Ian turned his head slowly toward me. “Nay.”
And so, his Sottish brogue deepened. On purpose? Or not?
I blinked innocently at him. “Nay, what?”
“Don’t even think about it.”
My expression must have betrayed me because he narrowed his eyes slightly.
I pretended to be innocent once again. “What?”
“Stone,” he said flatly.
“The FBI would know who those boxes belonged to,” I said, clearly a viable explanation.
“And Stone would not share that information with you,” Ian said. “Not without compromising an investigation.”
Roxie flicked her tail against his shoulder as if seconding the warning.
I leaned back against the couch. “I wasn’t going to ask.”
His look said he didn’t believe that for a second.
“I need to be up before dawn,” he said, stifling a yawn. “Sunrise shoot.”
I glanced at the clock. It was later than I’d realized.
“Go,” I said. “I’ll try not to dismantle a federal case while you’re asleep.”

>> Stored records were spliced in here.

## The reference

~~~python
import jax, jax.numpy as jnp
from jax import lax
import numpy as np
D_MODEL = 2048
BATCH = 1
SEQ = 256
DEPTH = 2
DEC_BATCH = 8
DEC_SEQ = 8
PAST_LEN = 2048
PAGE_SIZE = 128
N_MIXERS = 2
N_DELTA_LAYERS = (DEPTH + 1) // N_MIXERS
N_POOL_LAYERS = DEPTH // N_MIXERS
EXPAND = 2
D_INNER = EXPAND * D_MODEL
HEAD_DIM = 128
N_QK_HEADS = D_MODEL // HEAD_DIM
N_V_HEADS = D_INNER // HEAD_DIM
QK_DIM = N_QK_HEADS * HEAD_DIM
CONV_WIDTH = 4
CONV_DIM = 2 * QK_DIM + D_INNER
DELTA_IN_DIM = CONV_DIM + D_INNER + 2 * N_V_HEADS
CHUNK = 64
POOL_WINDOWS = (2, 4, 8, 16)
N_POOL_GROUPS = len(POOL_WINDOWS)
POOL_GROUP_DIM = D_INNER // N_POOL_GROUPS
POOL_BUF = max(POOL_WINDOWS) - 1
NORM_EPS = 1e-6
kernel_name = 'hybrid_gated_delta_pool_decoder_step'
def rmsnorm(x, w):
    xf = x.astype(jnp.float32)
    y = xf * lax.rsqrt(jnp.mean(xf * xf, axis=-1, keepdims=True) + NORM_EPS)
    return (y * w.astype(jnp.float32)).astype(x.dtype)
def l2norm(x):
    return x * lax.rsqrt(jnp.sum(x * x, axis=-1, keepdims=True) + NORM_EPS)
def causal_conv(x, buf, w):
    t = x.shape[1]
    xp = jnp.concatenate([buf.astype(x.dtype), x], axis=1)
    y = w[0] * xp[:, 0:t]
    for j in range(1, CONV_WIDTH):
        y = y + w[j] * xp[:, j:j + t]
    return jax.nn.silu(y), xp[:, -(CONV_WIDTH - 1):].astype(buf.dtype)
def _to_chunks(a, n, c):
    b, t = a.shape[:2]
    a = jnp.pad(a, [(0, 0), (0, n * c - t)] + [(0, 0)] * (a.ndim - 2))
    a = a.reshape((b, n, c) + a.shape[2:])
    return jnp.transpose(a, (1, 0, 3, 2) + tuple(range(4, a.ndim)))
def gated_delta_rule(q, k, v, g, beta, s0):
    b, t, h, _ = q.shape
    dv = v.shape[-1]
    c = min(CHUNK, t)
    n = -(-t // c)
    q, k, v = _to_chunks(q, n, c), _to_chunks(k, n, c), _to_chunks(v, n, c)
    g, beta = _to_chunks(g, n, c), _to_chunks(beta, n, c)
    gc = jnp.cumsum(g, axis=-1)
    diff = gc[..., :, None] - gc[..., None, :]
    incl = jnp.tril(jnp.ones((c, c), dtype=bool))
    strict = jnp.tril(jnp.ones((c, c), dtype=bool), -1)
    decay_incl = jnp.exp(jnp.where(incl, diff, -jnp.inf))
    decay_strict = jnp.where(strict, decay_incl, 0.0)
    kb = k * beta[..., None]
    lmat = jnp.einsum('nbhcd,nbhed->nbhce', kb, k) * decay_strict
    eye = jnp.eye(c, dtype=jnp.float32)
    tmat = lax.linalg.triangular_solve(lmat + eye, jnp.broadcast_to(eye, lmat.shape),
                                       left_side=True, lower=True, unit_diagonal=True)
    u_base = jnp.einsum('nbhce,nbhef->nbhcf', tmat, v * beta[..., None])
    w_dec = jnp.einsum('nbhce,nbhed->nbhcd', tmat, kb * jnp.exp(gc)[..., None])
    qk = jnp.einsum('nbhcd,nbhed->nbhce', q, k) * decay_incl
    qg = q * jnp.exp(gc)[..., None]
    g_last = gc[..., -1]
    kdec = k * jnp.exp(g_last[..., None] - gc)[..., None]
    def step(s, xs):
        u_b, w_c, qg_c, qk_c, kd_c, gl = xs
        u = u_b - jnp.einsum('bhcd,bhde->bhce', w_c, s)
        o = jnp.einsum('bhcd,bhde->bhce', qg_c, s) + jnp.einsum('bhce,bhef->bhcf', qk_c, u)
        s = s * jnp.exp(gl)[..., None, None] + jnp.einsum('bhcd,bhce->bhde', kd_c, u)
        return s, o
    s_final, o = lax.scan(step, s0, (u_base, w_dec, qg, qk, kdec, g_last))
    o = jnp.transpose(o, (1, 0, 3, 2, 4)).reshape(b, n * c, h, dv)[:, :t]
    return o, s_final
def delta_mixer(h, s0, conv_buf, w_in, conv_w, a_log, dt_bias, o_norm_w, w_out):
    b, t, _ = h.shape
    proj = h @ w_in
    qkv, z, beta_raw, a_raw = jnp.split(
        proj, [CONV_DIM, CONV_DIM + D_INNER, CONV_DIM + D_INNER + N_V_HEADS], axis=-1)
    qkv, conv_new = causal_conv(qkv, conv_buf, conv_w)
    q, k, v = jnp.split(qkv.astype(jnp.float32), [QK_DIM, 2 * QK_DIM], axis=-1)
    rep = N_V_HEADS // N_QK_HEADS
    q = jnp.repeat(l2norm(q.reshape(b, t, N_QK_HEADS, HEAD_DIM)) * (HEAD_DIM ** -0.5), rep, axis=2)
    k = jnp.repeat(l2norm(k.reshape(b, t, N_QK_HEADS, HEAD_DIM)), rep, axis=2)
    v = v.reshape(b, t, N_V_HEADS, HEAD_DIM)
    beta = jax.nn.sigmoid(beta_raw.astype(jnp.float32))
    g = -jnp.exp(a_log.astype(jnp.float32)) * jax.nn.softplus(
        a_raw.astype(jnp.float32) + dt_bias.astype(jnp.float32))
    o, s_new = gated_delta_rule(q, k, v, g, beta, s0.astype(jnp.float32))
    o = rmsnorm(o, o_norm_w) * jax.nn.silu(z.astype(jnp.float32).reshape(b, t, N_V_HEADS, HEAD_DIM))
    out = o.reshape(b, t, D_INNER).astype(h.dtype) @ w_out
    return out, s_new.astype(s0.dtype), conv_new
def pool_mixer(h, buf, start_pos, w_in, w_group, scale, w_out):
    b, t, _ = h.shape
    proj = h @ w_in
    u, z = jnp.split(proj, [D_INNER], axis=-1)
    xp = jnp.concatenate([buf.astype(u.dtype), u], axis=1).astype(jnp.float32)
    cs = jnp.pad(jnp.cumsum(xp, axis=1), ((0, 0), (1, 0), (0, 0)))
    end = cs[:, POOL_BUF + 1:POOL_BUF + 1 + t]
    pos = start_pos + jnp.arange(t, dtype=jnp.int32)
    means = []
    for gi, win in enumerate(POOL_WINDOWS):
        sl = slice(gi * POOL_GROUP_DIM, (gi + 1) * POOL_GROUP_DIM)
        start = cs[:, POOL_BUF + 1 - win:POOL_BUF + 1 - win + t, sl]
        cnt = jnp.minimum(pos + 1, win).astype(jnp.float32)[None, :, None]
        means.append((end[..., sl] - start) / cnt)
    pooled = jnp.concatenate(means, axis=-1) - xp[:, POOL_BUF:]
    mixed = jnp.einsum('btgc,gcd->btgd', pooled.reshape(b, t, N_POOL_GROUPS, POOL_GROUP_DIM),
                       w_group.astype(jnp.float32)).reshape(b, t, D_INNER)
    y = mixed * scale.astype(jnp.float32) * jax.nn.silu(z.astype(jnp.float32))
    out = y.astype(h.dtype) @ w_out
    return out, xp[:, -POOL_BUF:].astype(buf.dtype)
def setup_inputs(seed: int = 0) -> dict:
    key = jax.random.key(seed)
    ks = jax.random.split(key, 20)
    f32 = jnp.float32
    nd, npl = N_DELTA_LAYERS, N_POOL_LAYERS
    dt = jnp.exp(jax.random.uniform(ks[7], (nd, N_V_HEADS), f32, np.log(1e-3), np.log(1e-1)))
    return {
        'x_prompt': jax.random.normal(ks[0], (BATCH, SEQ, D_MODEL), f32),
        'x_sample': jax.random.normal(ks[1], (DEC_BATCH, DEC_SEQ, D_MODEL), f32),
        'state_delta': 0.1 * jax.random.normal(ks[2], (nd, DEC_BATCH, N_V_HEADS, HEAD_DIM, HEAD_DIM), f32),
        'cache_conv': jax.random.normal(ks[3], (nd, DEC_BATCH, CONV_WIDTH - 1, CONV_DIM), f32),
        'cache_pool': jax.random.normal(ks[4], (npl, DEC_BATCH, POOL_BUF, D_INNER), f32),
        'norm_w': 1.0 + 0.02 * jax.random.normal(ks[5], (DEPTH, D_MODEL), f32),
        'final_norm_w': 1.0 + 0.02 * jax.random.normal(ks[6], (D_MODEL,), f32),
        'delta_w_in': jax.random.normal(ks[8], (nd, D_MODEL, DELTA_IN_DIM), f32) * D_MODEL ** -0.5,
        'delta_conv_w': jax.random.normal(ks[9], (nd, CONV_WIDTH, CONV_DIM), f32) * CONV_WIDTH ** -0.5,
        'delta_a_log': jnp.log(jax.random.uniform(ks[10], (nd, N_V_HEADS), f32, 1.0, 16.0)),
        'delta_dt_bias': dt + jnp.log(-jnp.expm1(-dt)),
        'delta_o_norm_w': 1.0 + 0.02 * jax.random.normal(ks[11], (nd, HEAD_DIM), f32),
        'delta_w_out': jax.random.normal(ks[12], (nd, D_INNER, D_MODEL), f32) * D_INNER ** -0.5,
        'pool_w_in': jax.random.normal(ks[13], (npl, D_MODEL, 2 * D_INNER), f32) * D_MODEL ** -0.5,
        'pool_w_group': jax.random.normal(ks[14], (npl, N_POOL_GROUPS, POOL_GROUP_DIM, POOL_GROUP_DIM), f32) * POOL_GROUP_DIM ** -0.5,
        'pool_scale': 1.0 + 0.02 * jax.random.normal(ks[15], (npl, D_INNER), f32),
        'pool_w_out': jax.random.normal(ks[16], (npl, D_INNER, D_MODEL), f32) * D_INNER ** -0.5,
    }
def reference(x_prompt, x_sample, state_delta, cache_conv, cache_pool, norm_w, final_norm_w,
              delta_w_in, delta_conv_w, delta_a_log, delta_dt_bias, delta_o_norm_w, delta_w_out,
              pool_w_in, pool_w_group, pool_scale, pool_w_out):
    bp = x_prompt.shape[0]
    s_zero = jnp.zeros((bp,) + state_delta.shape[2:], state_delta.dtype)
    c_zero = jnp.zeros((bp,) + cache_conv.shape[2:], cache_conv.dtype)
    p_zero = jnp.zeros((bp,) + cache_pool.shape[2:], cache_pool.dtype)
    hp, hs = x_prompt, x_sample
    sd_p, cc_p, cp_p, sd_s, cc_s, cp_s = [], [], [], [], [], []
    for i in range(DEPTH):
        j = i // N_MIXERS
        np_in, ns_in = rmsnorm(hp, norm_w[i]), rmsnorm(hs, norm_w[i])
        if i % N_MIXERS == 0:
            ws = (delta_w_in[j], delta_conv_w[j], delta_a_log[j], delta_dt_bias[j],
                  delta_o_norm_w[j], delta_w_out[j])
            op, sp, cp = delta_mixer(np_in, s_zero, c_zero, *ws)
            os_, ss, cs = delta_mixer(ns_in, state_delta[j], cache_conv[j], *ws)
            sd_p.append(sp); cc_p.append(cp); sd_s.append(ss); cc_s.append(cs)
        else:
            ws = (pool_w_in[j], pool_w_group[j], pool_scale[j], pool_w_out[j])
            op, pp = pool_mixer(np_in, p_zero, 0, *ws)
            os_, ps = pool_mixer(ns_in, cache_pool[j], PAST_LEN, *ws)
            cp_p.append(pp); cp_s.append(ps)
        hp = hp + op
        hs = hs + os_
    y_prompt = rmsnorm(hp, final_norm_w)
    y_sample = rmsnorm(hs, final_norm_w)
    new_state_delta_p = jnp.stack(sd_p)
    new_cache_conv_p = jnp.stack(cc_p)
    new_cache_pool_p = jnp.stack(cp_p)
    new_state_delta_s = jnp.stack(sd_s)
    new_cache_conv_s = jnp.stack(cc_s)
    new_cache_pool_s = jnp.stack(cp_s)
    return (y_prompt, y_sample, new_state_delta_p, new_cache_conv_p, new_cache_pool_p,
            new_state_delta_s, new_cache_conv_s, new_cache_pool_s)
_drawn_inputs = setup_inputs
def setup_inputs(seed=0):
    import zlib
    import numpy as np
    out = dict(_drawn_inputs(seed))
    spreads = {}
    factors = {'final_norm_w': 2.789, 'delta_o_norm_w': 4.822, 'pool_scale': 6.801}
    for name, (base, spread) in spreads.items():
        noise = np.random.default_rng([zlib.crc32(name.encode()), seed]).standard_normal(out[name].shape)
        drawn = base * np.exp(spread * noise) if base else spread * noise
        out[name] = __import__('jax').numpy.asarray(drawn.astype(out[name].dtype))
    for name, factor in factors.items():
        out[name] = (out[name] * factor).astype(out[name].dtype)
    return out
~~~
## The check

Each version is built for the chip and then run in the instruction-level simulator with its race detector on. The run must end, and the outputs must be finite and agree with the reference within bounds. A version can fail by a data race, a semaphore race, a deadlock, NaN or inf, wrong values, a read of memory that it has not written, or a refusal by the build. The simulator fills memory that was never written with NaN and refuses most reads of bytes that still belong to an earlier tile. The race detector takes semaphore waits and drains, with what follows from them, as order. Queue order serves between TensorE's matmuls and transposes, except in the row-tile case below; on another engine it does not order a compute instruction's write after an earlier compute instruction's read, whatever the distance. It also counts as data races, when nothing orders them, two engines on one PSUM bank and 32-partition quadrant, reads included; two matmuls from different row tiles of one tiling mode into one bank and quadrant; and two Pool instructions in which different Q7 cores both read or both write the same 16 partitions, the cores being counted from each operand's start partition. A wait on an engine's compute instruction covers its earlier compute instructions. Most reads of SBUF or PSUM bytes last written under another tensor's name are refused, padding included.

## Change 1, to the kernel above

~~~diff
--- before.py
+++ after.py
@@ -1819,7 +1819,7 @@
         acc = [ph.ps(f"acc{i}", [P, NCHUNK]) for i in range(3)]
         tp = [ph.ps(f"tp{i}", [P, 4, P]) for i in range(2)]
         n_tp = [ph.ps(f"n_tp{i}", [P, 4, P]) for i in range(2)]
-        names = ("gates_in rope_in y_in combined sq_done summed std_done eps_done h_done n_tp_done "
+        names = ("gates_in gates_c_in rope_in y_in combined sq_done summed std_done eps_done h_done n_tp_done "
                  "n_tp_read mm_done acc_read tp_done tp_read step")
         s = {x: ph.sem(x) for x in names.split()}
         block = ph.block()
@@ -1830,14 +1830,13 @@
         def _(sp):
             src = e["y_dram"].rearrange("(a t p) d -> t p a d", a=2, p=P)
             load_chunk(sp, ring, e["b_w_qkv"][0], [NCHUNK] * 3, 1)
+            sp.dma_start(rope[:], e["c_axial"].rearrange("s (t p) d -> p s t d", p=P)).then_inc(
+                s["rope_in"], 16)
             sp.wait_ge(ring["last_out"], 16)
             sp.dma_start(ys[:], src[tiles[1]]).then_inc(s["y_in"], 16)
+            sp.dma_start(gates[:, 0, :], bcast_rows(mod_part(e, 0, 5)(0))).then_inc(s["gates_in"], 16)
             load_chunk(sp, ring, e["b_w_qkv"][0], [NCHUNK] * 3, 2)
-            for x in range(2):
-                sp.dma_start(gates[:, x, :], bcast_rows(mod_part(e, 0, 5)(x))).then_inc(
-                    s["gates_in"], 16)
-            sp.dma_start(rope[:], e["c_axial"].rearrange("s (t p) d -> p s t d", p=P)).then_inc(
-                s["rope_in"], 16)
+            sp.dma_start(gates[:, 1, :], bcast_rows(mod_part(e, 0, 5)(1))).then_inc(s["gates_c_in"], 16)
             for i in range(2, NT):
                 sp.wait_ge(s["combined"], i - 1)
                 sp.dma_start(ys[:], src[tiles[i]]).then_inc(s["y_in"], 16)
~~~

“That’s reassuring,” he murmured dryly.
He leaned over and kissed me softly before heading toward the bedroom.
Mo followed him halfway down the hall before stopping and returning to his post near the couch, as if determined to remain on late-night duty.
Roxie remained behind me, warm and still.
I looked at the stack of sealed letters on the side table… Aunt Effie’s letters. The ones she’d kept in her safety deposit box.
It still puzzled me.
She’d left journals in the house for me to find and slips of papers with snippets of life written on them. So why had she placed these in the bank? What made them different?
I reached for the multipage letter I’d started a night or two ago and settled deeper into the couch, Roxie shifting behind me as if she approved of my choice of evening entertainment. Mo lifted his head but, seeing no immediate crisis, lowered it again.
The letter unfolded across my lap, thin paper softened by time.
Aunt Effie had always written like she was telling a story over tea—patient, detailed, with just enough withheld to make you lean closer. But this one… this one read differently.
It read like a romantic suspense novel.
There were coded phrases. Mentions of “deliveries” that clearly weren’t deliveries. References to “long nights waiting for word.” A man who “worked in silence” and “never spoke of what he truly did.”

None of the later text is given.